StephenLawrence - 29 December 2011 01:09 AM
George - 07 December 2011 12:28 PM
Okay, Stephen. You are a closet theist. Anyone else? 
Yep.
I’m a mixture of competing beliefs and haven’t settled anywhere. I often tend to side with atheism in arguments and yet I have this other side of me.
I don’t view the probability of the existence of God as the same as the teapot orbiting mars because:
1) This one is wholly irrational b.t.w, it’s emotional need. I have the need for the hope that this is the best of all possible worlds. Basically I need there to be some chance that things aren’t just as crap as I think they are. 
Actually I think many atheists maybe similar. When people talk about the truth being solely what matters, I think they have some faith that the truth is a good thing.
2) God is not like a teapot. I don’t think it’s so daft to think God might be unknowable. And leaving that aside, still the concept of god can change, like the concept of a teapot can’t. It’s a bit like free will do we have it? It depends what you mean. Does god exist? it depends what you mean. What people will say is I believe in something, I can’t believe it’s just happening.
3) Scientific explanations do not amount to much, which is what the people who say I can’t believe it’s just happening mean. Scientists are often incredibly brilliant as are the results of the appliance of science. But what are they finding out? Well they look at how stuff behaves and put that into mathematical terms and then when asked why stuff is behaving like this they pull out the maths and say because it behaves like this. It amounts to stuff behaves like this because it behaves like this. 
I think that is what Wittgenstein meant by this:” At the basis of the whole modern view of the world lies the illusion that the so-called laws of nature are the explanations of natural phenomena. So people stop short at natural laws as at something unassailable, as did the ancients at God and Fate. And they both are right and wrong. But the ancients were clearer, in so far as they recognized one clear terminus, whereas the modern system makes it appear as though everything were explained. L.”

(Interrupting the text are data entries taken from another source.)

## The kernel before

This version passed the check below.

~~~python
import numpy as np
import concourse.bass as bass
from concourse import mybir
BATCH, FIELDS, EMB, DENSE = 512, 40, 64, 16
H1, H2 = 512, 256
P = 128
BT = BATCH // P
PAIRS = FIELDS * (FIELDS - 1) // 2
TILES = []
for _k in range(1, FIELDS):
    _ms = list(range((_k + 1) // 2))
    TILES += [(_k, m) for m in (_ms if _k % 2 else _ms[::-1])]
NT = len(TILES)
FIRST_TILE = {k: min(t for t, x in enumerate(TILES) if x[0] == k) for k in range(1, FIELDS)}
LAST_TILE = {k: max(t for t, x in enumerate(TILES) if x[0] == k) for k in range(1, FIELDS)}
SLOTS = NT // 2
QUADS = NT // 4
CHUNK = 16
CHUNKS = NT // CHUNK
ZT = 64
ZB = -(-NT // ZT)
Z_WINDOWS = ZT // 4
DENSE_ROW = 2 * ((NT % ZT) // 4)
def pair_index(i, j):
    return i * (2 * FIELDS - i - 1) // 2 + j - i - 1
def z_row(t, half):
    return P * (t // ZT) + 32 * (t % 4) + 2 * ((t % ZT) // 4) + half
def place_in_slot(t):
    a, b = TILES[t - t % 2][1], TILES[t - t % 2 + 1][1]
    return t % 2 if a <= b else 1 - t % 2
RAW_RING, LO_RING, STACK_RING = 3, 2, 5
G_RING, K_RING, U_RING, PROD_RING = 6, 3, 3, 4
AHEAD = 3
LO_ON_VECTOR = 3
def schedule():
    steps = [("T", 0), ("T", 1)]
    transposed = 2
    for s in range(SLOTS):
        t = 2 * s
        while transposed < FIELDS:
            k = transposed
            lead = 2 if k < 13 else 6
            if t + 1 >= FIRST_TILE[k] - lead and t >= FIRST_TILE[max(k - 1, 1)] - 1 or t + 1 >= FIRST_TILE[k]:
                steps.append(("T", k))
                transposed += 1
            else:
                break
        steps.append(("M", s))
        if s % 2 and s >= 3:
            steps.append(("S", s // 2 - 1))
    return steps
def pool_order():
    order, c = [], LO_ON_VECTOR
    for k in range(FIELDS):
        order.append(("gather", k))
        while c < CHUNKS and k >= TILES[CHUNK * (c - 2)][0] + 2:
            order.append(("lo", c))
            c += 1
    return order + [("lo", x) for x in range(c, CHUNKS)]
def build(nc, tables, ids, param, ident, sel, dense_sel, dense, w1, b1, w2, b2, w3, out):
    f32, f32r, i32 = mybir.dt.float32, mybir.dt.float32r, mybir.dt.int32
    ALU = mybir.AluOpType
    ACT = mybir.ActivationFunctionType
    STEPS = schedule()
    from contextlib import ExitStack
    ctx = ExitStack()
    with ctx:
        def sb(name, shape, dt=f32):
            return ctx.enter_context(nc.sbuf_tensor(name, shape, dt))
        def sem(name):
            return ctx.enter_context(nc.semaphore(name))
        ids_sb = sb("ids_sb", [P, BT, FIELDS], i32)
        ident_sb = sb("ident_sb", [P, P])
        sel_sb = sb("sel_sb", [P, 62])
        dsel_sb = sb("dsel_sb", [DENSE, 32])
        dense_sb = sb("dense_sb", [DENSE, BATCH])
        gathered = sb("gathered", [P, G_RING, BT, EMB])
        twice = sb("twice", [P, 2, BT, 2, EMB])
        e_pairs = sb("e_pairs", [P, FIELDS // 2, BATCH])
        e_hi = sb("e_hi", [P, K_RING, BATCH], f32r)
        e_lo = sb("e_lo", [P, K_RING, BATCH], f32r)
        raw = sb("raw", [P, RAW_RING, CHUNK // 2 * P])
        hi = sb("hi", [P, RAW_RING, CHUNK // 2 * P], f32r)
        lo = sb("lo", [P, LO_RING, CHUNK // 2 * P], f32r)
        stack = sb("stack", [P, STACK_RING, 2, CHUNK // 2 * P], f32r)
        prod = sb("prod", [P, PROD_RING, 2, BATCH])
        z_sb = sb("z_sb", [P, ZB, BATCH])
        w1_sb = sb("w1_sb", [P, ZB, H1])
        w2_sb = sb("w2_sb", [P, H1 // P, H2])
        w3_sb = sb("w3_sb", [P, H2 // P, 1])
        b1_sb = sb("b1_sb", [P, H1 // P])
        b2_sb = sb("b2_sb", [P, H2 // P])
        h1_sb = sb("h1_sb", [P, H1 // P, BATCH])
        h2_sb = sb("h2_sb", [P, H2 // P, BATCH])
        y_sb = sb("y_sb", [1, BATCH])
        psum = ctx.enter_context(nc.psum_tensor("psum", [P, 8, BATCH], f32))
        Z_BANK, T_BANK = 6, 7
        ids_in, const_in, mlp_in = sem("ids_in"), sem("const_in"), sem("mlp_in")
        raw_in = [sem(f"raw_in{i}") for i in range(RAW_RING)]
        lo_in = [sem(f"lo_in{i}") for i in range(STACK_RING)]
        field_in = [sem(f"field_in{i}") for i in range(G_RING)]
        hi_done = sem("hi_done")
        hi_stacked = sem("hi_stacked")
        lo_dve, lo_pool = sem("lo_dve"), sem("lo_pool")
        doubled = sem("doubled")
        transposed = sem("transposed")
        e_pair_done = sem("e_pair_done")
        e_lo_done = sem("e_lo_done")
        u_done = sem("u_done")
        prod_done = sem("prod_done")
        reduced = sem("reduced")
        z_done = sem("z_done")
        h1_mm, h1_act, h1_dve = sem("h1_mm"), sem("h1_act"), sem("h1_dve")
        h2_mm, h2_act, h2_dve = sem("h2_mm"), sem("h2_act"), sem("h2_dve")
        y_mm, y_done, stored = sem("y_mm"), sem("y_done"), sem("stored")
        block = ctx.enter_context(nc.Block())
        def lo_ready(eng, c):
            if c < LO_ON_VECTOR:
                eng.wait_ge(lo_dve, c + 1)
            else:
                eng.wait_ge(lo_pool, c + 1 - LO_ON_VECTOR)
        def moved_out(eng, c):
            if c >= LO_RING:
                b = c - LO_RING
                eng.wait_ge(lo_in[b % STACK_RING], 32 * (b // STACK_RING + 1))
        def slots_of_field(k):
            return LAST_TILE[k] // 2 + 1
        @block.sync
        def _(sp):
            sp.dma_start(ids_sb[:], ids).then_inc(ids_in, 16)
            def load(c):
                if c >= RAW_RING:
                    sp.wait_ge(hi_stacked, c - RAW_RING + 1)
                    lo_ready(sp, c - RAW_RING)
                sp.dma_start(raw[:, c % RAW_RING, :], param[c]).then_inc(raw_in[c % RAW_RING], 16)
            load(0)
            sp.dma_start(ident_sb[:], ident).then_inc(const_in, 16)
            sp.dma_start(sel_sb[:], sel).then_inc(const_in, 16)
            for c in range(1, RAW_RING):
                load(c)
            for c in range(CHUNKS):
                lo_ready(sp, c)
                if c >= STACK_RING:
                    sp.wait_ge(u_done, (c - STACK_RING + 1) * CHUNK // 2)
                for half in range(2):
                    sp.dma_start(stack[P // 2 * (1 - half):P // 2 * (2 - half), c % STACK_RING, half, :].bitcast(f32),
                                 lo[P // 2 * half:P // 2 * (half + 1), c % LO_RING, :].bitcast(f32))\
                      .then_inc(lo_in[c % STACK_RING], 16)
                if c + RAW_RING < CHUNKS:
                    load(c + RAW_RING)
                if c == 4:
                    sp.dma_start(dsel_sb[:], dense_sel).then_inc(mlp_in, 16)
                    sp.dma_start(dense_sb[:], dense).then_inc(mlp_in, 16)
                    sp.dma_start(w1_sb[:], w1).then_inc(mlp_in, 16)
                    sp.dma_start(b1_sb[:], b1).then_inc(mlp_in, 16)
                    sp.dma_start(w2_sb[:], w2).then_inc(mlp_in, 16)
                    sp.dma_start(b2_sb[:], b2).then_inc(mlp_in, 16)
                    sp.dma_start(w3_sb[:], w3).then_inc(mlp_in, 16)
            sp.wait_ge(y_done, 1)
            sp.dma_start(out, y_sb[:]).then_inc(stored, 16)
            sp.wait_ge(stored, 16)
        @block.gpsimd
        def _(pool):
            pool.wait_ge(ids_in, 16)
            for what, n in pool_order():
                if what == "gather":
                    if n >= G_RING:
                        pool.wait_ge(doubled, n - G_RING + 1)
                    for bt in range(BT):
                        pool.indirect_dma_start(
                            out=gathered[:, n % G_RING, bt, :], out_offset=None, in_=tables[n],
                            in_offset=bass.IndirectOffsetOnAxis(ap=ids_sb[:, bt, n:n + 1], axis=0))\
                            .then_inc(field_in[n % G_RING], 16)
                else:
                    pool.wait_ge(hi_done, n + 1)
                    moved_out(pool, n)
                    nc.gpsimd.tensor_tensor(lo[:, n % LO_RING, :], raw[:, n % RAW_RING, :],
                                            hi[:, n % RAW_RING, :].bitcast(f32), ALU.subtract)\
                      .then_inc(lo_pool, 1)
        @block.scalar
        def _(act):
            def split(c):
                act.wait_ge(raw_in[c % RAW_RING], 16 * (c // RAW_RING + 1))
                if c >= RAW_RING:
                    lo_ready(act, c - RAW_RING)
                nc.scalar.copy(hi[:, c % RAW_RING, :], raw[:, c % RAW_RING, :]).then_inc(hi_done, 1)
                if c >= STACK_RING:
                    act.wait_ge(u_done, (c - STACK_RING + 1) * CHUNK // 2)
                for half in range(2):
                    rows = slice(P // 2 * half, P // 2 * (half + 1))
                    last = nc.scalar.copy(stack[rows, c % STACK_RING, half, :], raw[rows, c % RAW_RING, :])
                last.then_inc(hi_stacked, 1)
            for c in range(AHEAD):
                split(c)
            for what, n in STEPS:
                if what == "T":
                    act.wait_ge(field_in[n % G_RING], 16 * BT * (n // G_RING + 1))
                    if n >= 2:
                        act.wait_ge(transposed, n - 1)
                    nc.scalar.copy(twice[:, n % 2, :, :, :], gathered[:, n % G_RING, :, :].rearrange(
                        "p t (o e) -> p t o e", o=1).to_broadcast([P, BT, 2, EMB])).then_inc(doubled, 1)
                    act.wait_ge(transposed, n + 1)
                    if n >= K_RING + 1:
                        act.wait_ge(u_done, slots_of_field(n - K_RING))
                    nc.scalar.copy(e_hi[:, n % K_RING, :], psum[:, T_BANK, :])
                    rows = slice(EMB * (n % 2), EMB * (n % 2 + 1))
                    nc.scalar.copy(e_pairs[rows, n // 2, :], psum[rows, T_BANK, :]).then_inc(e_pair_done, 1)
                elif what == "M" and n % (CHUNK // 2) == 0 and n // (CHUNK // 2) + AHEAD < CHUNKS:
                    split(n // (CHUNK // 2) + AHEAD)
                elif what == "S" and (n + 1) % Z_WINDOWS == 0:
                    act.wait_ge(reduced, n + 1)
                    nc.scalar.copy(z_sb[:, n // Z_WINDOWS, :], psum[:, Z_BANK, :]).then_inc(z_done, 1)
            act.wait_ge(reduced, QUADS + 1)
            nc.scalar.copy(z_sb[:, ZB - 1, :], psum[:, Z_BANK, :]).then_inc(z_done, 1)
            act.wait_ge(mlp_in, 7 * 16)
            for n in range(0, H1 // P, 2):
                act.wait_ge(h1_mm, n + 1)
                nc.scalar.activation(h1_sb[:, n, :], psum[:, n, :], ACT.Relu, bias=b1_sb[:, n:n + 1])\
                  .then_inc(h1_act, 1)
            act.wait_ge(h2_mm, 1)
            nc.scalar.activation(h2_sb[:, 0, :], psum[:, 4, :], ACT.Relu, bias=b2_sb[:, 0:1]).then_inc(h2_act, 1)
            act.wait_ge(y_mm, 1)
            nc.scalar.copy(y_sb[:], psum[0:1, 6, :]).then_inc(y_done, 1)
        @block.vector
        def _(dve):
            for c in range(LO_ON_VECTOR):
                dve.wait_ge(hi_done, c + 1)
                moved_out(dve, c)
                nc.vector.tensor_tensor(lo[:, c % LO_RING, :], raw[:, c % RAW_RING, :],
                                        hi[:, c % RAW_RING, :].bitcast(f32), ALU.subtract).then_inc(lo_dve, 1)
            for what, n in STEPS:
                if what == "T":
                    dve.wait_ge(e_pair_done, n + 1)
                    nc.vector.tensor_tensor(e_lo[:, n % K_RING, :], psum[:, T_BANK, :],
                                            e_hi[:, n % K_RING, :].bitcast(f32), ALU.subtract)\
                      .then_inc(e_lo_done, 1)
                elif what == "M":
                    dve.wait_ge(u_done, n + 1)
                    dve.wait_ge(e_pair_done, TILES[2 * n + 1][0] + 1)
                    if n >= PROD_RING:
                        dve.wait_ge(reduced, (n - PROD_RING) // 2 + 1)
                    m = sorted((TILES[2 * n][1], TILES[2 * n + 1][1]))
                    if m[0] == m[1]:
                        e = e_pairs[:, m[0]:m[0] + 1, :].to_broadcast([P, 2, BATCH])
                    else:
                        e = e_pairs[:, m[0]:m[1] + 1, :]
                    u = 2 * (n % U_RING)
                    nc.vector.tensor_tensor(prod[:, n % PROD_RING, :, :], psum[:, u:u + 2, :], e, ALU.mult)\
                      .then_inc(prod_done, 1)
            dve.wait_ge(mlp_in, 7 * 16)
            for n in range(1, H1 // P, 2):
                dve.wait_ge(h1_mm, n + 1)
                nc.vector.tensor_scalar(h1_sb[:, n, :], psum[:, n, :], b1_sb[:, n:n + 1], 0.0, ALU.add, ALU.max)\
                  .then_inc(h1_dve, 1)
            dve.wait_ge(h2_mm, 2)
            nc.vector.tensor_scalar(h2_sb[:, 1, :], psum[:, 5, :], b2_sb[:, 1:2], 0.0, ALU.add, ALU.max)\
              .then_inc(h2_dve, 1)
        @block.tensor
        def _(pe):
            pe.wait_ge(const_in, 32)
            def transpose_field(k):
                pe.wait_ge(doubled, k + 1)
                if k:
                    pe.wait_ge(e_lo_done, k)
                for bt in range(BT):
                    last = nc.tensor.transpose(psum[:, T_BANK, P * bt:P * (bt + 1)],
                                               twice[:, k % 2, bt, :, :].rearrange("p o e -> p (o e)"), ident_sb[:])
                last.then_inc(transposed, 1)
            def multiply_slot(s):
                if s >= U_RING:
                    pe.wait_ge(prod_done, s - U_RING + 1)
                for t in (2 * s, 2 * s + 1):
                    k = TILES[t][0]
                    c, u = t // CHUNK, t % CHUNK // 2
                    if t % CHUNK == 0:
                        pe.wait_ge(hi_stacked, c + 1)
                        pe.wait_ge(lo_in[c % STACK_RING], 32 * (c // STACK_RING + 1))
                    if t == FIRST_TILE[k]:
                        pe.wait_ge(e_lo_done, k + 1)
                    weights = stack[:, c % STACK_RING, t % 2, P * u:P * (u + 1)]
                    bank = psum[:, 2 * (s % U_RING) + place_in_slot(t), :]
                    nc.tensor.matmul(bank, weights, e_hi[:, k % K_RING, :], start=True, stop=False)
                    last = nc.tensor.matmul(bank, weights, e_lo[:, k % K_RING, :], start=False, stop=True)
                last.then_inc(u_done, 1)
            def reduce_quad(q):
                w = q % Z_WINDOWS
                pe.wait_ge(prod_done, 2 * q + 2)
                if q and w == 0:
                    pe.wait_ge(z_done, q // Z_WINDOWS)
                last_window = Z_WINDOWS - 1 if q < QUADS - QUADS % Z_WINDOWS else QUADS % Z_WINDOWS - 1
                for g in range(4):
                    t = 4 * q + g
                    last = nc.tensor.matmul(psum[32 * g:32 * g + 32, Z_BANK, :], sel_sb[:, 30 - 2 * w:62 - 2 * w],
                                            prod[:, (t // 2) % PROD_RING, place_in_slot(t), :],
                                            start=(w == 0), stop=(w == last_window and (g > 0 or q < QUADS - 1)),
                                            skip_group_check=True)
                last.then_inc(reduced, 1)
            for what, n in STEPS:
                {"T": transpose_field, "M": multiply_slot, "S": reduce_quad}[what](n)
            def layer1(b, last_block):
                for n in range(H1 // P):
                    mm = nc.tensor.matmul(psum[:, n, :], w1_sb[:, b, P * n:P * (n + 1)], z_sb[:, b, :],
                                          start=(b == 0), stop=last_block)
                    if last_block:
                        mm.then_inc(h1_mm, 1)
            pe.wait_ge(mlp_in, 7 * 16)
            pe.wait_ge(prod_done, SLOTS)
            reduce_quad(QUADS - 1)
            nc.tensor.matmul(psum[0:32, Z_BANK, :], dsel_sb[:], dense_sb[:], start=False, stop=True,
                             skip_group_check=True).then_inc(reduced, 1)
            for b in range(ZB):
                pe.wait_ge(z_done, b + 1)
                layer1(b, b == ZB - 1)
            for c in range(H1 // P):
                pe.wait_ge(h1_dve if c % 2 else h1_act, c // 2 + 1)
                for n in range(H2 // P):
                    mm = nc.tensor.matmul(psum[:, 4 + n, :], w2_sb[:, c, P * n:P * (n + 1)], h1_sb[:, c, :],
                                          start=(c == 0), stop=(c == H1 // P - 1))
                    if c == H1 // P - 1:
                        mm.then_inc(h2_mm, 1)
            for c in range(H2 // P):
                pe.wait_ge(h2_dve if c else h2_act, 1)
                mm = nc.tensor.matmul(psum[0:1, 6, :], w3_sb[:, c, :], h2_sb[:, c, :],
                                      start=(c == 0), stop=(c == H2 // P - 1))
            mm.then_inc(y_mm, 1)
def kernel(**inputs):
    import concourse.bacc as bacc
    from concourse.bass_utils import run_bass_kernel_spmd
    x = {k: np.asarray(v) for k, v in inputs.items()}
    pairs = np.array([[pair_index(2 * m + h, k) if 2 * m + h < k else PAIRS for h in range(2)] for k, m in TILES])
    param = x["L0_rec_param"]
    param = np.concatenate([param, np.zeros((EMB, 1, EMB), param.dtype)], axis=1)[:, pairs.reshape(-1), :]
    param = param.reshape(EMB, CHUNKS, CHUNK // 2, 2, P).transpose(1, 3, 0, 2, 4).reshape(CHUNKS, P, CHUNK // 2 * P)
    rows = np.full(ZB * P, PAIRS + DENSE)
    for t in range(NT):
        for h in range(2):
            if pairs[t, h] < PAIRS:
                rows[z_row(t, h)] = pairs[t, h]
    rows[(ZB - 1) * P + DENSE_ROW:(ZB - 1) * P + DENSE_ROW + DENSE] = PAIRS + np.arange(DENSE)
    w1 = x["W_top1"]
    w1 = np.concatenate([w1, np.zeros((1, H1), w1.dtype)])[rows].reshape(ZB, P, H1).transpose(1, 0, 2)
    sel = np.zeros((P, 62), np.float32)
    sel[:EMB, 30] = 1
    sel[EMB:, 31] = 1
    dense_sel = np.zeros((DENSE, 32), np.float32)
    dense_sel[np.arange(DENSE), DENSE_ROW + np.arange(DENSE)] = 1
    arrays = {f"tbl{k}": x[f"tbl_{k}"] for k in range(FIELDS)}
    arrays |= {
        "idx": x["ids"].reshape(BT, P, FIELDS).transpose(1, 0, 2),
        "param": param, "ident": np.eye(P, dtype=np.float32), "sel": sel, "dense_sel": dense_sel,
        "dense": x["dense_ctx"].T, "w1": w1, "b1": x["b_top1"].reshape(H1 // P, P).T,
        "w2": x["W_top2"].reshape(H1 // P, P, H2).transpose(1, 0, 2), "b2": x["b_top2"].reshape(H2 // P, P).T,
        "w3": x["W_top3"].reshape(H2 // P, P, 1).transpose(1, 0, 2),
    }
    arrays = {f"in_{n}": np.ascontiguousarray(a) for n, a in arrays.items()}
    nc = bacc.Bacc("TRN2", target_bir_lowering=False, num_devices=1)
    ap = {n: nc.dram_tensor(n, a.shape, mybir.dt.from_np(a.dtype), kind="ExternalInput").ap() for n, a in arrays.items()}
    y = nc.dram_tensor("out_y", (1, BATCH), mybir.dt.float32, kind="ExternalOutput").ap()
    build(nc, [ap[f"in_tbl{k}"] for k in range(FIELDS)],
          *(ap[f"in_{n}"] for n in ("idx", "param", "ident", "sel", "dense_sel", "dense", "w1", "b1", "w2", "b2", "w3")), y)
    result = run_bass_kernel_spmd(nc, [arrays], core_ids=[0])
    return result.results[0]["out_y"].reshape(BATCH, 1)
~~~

I believe many atheists imagine scientific explanations amount to much more than they do and realising how little they amount to leads me to have some doubt that, that’s all the explanation there is.
Stephen
1. I feel the same way. I’d be thrilled to find out that there is actually a purpose to all of this crap, especially if it all turns out to have a “happy ending”. But I have to also admit that this is a psychological thing, not an argument. There are tons of people who have “come to grips” with the possibility that there is “nothing on the other side”, and that when they die, there will be nothing beyond that. Take Hitchens for example. So for them, this is not an issue. It’s a personal thing, a feeling, an emotional longing. It doesn’t add or subtract from the teapot argument. But if that’s the main reason that you prefer to not fully subscribe to atheism, then that’s fine. It’s your choice. It just doesn’t have much to do with the point of the teapot analogy.
2. I’m not exactly sure what you’re saying here, so forgive me if I misunderstand you. Either way, I think you are overanalyzing the teapot analogy. Its simply meant to drive a point: 1) You can’t prove a negative, so most of the burden of proof shouldn’t be on the hearer, but on the one making the claim, and 2) since the claim of the orbiting teapot is just as unverifiable as the claims of theism, then one should grant just as much probability of its existence as they would that of theism. This opens the agnostic up to a whole slew of ridiculous claims that they have to “grant the possibility of”, such as the invisible unicorn, or the flying spaghetti monster.
3. So? So scientists believe that most things are better explained through science and mathematics than through mythology? Is that such a bad thing? Also, scientists don’t believe that “everything is explained”. If this was the case, scientists would be out of business. The fact is, scientists, especially physicists, tend to be those types of people that are always researching and experimenting to try to figure out how things work. Even now, physicists are trying to figure out if time travel is possible, how to create artificial intelligence that can develop emotions and feelings, and even how to help paralyzed people live more independent lives by using their minds to send messages to computerized programs that can do the work for them. They don’t stop at “explanations”.
If the modern world was still listening to the “ancients”, we would still be living in caves and helplessly succumbing to basic sicknesses like the common cold. A “scientific explanation” isn’t the final goal. It’s the means to going deeper and trying to figure out the answers to questions that the “explanations” raise, so that we can then find newer and better ways to improve our lives. In other words, yes, valid and accurate scientific explanations DO amount to so much more.
Having said all of this, if you still choose to subscribe to “closet atheism” (as George put it), then that’s your choice, and it doesn’t make you any better or worse than me, so please don’t take my post as a judgment of your character or intellect. I just don’t think that the arguments have much to do with the teapot analogy.